Phishing attacks are on a rise in the crypto world. In this article, we will discuss five different types of Phishing attacks and how they are used by bad actors as well as how to prevent such attacks.
Fake Customer Support Phishing
The most common type of phishing is a fake customer support approach where attackers pretend to be a part of a customer support team and request information such as email, seed phrase and password. Scammers will be using similar usernames, images and will almost look identical to real customer support teams. Users seeking help from customer support become the main target for phishers, hence it is important to follow the instructions displayed on official sites and media. Most importantly customer support will never attempt to contact you first and they will never send you links or ask you for private information. When you get contacted in this manner immediately report the user and block them to stop the attack. You can always reach out to your exchange support team to verify if any requests are genuine.
Social Media Phishing
Trust Wallet users have recently been victims of targeted Twitter phishing attacks by pushing fake technical support forms. The recent phenomenon has been spotted by Lawrence Abrams who had been tracking a Twitter phishing scammer targeting Trust Wallet and Metamask users. Phishers respond to users’ tweets pretending to be from the Trust Wallet support team, who link them to phishing sites docs.google.com or forms.app links to fill out a support form and receive help.
When users visit these links, they will be shown a page pretending to be a support form for Trust Wallet.
However, this will not be an ordinary form to fill as it will be asking you for your private information and most importantly your seed (recovery) phrase. We remind you never to share your seed phrase with anyone. This is the key to your coins.
These types of forms are made to steal your crypto funds. Make sure not to submit any information and report this site straight away.
SEO or Imposter Website Phishing
Scammers create a clone version of an original website; hence it is extremely hard to detect. These websites are more common to be the top hit on search using google and other engines found google Ads so that users do not suspect anything and enter sensitive information. Luckily, it is quite easy to spot fake sites. Simply check the URL of the website you intend to visit. Cloned websites will use similar-looking but different letters such as “0” instead of “o” or “ä” instead of “a” as shown below. Most importantly, bookmark the original websites that are visited frequently to reduce risk completely.

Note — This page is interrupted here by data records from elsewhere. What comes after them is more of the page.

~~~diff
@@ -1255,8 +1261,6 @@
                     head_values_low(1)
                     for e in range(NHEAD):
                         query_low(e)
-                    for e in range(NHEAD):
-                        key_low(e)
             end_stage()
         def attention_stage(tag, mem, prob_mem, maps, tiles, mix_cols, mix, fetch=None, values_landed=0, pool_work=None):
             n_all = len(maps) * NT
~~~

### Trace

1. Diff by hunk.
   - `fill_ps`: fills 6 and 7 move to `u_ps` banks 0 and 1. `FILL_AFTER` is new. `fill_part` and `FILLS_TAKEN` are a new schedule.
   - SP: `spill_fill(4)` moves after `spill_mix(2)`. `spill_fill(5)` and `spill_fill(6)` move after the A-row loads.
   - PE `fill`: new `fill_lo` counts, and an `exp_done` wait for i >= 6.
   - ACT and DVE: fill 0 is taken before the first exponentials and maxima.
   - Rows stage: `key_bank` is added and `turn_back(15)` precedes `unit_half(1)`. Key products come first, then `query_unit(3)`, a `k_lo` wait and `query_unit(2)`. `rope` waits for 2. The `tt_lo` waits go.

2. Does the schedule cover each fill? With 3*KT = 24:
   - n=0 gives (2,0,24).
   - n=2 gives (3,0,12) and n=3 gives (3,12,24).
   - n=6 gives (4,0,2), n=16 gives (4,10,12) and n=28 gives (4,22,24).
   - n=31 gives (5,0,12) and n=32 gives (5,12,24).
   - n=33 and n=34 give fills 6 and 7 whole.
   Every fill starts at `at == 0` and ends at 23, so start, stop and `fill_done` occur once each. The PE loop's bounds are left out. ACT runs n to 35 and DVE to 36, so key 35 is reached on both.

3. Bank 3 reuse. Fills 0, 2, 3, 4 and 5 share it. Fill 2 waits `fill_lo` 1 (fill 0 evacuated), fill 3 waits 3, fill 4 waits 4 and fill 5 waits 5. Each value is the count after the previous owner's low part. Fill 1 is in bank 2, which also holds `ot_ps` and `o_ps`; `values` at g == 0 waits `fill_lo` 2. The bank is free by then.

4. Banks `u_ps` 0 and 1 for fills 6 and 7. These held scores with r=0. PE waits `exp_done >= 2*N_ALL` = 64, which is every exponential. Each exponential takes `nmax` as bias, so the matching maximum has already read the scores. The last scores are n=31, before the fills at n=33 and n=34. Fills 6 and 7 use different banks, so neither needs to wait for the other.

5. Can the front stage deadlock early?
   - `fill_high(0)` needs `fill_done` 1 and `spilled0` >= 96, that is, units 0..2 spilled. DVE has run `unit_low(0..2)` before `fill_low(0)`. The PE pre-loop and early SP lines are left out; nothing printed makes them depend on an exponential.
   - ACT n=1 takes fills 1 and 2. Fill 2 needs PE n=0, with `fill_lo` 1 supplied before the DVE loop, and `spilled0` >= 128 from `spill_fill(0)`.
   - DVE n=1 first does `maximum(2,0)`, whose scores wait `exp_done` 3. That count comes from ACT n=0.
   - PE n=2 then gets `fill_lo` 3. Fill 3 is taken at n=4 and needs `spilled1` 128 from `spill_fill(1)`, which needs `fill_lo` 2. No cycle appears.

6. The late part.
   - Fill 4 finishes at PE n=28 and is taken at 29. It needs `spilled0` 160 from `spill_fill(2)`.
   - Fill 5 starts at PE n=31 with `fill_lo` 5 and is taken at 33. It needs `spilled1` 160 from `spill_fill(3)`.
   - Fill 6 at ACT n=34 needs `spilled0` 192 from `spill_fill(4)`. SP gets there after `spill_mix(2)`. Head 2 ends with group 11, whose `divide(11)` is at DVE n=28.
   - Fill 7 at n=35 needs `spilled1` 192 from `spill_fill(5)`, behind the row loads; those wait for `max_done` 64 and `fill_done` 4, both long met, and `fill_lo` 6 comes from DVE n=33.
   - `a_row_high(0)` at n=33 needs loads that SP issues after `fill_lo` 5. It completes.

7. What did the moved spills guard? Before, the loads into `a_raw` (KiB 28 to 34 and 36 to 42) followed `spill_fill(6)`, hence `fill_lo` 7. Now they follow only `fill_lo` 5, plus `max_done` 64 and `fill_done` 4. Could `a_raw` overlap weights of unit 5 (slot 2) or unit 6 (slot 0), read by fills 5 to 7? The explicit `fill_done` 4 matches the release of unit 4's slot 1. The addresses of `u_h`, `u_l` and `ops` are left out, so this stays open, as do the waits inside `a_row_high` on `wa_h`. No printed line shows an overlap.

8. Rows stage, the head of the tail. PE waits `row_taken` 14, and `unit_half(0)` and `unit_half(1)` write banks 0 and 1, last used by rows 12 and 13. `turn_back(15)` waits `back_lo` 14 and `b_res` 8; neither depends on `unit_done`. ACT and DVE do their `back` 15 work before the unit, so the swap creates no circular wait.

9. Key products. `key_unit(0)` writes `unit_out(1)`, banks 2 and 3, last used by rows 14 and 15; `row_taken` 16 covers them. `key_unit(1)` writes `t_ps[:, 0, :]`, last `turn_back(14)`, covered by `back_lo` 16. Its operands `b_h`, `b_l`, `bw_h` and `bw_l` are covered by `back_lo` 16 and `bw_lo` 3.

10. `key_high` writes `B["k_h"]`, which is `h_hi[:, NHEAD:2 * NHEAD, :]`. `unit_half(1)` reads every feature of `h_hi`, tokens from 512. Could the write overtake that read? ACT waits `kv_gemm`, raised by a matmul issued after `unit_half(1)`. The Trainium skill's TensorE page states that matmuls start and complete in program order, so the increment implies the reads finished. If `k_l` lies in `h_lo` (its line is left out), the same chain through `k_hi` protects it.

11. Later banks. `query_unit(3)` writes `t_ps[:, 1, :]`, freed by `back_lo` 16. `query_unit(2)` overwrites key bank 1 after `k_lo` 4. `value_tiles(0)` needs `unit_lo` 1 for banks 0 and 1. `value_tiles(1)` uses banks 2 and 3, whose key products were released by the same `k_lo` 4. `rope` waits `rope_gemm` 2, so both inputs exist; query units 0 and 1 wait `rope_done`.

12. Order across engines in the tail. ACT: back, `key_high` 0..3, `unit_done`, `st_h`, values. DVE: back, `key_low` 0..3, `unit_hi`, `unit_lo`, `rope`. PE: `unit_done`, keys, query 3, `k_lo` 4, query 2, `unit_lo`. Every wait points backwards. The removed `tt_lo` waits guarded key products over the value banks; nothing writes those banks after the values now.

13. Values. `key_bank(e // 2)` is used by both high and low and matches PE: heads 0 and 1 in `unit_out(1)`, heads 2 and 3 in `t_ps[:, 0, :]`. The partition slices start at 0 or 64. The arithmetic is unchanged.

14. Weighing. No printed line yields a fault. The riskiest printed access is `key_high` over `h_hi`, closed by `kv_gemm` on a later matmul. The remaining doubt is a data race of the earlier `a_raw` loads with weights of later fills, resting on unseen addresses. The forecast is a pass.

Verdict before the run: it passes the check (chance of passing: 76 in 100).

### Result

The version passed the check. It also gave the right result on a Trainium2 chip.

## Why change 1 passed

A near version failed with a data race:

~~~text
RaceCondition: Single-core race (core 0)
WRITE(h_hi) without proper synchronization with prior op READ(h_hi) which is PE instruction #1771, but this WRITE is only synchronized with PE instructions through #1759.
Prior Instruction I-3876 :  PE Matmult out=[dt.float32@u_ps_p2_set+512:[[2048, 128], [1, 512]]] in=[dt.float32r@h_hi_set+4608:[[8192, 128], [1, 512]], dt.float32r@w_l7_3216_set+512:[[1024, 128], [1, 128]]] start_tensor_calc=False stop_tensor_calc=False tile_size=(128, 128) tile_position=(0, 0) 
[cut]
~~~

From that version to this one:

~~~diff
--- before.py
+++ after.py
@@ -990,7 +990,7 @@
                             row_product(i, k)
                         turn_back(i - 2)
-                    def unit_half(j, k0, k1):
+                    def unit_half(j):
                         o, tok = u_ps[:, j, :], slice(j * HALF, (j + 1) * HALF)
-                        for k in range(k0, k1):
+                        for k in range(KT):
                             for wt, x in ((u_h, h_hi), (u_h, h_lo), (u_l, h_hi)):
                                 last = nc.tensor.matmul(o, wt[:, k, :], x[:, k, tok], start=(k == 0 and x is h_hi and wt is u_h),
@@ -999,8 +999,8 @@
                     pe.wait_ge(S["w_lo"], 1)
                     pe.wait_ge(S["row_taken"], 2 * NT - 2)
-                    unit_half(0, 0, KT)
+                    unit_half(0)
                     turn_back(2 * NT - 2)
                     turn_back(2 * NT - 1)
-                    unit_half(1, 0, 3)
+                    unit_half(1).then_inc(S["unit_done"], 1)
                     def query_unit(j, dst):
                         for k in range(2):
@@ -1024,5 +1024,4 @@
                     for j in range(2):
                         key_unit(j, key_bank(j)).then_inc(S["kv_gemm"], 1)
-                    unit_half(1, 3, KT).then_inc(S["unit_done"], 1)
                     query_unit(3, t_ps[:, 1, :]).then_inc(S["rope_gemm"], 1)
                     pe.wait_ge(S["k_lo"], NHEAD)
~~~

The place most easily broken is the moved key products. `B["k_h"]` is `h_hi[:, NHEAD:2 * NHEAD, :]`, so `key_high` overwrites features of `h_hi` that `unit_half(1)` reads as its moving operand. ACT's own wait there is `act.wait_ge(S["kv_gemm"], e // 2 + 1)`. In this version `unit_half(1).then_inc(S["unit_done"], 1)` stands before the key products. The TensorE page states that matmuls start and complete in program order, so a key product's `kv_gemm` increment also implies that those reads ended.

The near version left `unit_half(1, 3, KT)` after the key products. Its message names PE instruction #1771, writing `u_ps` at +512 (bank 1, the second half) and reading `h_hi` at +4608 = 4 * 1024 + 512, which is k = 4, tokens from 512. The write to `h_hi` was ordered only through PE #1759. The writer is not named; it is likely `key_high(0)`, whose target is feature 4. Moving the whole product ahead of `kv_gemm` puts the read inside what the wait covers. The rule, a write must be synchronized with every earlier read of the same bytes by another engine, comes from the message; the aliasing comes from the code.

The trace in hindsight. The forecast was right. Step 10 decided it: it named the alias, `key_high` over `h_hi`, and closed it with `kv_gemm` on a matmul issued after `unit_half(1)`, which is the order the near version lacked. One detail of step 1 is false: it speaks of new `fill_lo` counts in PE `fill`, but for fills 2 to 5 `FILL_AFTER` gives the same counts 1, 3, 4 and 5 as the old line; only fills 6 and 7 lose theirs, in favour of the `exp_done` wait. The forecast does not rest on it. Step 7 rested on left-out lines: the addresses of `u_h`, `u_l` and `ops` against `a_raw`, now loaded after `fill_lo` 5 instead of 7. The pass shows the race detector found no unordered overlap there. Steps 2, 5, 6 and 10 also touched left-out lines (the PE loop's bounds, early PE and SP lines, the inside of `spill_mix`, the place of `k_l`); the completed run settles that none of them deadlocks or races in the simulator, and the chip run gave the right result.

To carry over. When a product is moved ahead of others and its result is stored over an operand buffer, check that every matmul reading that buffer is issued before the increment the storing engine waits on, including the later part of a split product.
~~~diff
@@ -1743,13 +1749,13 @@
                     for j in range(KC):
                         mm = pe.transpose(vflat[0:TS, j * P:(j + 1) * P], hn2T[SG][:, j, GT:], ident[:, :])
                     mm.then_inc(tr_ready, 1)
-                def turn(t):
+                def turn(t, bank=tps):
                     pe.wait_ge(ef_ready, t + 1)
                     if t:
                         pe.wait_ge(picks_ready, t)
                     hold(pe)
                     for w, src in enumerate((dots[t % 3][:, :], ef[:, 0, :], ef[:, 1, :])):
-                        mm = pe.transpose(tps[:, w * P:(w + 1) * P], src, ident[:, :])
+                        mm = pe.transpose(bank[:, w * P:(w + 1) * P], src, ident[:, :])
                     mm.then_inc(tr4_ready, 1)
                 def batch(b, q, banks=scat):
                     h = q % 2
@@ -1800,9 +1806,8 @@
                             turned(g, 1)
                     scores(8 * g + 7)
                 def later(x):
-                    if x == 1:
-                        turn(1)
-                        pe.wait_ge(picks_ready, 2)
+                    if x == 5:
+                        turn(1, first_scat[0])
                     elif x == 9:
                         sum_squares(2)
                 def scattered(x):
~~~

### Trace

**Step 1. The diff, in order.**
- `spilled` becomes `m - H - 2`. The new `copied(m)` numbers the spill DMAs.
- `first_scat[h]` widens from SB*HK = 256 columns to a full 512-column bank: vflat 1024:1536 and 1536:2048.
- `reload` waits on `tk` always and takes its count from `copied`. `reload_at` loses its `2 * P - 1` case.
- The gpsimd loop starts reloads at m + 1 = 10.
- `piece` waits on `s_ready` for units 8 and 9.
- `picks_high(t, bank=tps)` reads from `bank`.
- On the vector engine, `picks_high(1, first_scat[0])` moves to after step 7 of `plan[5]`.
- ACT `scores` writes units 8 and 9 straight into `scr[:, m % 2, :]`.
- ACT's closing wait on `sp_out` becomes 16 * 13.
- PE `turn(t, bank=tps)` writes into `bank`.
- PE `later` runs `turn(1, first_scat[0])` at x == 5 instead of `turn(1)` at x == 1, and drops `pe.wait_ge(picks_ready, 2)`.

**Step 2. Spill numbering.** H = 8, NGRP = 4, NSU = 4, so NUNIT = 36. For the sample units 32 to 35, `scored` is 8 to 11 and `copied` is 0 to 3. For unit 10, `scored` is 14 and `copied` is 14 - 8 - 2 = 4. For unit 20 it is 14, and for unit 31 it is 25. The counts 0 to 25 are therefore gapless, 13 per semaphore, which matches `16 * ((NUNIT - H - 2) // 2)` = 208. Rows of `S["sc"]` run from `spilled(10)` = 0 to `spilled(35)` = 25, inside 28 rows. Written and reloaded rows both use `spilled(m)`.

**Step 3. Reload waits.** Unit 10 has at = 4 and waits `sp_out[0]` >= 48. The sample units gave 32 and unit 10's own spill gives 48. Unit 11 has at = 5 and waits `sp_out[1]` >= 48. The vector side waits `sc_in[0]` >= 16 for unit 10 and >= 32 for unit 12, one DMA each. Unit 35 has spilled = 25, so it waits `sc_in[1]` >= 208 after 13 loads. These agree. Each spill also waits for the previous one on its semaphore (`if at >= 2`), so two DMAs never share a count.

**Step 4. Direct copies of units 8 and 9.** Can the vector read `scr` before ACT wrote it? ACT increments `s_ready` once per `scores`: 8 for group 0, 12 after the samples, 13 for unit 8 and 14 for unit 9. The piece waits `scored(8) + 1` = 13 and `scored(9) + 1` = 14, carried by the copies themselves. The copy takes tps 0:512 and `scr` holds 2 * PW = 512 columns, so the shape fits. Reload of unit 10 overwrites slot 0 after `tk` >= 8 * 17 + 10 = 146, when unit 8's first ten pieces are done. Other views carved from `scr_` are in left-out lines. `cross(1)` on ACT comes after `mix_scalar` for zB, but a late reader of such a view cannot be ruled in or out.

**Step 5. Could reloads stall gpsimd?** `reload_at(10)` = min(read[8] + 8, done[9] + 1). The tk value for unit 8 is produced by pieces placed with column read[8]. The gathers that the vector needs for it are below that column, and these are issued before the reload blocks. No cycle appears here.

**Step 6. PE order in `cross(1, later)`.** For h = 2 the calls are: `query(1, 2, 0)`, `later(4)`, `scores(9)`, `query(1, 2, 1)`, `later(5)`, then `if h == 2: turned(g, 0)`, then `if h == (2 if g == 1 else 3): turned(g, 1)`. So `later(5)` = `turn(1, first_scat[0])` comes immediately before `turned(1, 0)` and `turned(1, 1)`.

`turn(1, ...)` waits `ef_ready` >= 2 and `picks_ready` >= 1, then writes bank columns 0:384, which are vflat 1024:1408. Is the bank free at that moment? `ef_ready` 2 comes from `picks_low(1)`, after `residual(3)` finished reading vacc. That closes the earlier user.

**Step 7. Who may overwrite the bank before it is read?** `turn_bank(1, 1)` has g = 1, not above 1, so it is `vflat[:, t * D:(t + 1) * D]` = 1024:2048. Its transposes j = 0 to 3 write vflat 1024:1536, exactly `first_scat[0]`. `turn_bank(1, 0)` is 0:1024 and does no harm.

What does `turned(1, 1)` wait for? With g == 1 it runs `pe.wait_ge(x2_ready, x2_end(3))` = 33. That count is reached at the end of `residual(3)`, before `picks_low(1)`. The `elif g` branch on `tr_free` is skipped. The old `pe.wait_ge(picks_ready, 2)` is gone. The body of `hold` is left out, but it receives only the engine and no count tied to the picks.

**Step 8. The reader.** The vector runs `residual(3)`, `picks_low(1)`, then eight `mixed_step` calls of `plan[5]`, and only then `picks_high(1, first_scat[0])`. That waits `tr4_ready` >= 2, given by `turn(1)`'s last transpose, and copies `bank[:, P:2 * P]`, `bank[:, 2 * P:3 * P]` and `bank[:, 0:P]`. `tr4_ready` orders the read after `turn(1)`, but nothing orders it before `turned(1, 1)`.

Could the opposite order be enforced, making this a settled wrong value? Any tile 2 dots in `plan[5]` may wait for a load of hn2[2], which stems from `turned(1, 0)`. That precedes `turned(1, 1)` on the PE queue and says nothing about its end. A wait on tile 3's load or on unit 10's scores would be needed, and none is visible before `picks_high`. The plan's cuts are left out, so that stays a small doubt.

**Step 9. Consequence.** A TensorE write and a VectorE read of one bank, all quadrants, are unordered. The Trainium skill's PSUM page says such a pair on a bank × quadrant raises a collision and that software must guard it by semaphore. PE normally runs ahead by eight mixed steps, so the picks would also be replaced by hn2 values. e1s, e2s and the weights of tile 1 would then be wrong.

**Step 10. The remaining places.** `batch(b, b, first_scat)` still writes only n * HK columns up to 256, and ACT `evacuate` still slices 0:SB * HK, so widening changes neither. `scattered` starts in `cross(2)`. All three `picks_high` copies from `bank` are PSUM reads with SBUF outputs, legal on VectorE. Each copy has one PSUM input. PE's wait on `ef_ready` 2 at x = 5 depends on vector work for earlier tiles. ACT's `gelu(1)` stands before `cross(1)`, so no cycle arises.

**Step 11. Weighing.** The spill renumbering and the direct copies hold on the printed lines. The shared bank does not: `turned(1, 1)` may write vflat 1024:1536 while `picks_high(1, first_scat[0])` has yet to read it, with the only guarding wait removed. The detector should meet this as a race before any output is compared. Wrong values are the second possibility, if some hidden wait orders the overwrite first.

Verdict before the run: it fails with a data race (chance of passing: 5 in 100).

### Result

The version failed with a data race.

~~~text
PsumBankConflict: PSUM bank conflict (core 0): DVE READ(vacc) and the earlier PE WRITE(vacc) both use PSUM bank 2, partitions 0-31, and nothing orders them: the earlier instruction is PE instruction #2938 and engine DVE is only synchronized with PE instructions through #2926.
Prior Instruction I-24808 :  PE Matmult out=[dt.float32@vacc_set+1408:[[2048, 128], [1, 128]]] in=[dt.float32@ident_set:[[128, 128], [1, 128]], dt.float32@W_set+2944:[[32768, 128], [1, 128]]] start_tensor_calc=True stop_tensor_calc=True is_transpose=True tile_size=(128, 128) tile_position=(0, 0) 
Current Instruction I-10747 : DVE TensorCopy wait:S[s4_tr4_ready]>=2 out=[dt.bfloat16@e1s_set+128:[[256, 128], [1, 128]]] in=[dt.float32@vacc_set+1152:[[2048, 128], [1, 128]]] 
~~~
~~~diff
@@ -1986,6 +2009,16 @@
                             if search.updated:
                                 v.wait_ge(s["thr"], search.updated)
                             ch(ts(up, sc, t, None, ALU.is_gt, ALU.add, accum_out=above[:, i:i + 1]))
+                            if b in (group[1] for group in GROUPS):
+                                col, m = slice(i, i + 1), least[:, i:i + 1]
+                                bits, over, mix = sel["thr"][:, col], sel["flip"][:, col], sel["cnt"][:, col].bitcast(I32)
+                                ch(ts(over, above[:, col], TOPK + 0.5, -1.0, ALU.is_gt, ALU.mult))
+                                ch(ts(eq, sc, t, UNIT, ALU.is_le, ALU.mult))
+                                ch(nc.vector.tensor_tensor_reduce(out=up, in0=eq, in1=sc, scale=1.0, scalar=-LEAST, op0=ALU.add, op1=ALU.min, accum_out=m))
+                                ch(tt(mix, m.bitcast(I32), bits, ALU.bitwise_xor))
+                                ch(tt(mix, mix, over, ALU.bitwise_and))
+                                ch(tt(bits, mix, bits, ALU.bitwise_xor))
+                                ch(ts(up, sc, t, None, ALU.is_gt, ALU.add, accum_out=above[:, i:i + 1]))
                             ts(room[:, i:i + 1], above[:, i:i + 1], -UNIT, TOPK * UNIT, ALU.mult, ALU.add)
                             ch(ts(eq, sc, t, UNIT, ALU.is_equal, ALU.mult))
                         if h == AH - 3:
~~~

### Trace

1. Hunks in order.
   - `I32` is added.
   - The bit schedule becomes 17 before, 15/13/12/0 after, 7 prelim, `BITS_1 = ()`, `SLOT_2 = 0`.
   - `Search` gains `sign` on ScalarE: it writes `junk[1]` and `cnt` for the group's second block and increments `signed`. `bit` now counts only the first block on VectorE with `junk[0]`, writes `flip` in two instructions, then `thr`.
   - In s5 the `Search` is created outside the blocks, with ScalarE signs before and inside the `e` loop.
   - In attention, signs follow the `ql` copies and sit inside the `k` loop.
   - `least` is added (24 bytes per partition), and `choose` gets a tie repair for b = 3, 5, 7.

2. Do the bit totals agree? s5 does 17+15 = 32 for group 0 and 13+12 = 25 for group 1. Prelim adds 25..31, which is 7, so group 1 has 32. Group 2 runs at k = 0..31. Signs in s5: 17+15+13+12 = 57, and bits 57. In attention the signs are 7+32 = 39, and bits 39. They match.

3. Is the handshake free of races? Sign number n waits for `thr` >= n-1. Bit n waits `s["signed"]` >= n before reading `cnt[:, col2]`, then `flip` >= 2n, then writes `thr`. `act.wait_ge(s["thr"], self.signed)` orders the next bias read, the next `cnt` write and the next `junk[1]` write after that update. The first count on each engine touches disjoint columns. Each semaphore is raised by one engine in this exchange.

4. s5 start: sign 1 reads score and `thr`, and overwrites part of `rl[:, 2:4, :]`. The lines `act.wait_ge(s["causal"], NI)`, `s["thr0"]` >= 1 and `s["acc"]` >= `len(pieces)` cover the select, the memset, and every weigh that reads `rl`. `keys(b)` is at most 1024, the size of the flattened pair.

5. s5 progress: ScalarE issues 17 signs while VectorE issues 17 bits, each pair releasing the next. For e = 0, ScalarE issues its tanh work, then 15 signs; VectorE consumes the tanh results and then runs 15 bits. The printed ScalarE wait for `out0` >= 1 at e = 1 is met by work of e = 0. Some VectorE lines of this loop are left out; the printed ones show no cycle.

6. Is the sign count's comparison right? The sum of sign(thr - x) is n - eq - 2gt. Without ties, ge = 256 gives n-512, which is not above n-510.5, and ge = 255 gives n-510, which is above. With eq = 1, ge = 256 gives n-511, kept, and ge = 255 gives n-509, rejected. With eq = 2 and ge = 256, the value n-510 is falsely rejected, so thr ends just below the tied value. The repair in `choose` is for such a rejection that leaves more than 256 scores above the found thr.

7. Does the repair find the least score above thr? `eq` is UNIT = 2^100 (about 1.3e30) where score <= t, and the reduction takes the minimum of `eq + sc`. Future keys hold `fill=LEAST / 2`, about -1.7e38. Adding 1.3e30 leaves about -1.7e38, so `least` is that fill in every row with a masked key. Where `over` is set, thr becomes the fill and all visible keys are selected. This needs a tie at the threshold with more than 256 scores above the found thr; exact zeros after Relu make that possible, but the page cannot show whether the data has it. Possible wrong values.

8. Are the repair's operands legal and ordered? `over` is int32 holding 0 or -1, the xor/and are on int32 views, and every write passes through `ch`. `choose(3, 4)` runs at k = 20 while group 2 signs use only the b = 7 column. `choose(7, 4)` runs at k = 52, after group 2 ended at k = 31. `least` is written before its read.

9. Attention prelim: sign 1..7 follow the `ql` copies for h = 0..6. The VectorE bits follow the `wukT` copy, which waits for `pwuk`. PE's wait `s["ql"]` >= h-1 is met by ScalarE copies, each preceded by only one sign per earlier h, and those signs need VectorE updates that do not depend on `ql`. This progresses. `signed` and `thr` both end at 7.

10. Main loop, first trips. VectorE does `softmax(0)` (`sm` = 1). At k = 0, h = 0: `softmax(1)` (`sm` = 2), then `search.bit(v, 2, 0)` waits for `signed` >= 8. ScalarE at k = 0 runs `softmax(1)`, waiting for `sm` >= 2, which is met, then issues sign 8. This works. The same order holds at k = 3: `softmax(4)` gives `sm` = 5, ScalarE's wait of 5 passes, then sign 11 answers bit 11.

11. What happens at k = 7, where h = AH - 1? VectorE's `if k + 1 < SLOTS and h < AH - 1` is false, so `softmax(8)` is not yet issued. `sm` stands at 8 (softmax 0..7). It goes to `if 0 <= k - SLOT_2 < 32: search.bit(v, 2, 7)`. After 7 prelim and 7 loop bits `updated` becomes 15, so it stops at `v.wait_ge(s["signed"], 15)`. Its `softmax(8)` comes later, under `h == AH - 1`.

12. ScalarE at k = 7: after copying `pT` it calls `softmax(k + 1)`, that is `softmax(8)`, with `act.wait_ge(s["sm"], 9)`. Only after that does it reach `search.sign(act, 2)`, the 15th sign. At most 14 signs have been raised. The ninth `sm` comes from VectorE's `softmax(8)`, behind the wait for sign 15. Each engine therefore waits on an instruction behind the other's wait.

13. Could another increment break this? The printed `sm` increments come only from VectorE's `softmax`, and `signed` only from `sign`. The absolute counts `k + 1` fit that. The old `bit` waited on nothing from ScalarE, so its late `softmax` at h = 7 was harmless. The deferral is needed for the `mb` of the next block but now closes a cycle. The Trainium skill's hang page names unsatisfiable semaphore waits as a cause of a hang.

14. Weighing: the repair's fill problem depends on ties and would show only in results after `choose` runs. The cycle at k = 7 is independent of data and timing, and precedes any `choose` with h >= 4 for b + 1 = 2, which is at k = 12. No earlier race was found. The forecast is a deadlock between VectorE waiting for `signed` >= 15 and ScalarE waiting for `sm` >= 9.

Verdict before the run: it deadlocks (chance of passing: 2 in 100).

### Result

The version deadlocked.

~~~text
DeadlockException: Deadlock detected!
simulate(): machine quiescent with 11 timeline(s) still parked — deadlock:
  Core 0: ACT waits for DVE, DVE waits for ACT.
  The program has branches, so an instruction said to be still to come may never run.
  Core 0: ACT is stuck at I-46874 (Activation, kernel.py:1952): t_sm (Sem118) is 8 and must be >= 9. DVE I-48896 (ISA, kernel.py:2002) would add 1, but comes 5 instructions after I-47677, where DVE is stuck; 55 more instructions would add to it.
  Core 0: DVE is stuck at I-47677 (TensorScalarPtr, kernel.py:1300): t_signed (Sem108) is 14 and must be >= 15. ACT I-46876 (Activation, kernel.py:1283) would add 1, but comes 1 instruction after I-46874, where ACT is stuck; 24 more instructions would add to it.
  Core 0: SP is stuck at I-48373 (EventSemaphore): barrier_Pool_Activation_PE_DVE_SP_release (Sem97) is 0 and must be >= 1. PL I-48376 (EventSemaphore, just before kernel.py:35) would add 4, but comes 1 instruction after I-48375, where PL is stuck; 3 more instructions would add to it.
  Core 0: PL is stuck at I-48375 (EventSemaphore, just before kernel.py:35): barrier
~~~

Email Phishing has been around since the 1990s and it is still widely used among phishers. The aim is still to steal your funds and information by emailing you directly. The perpetrators’ emails often use well-known apps name and will have a sense of urgency using words such as “few days” “now”. These emails will often include links and the email will be written in grammatically incorrect English. Take your time to look over all the details. Check the email source and the link in the emails as it will give you an indication if the email is fake. When everything points out to a phishing email, delete the email without opening it and block the user.
Fake Mobile Apps
Mobile users are not safe from phishing. There are many fake apps on Google Play and Apple Store and many appear each day despite continuous efforts to ban them. The method appears to be particularly popular on the Android platform. There had been many users scammed with a fake Cardano wallet which had a 4.3-star rating at a time. How do you recognise a fake app? Look for obvious misspelling, often the brand colours will be incorrect on the logo and brand name. Check for how many downloads were made for this app. Popular apps have a lot more downloads. Secondly, you can always check for the publishers’ name. Most importantly use an official link from the website of the exchange or wallet to install the app.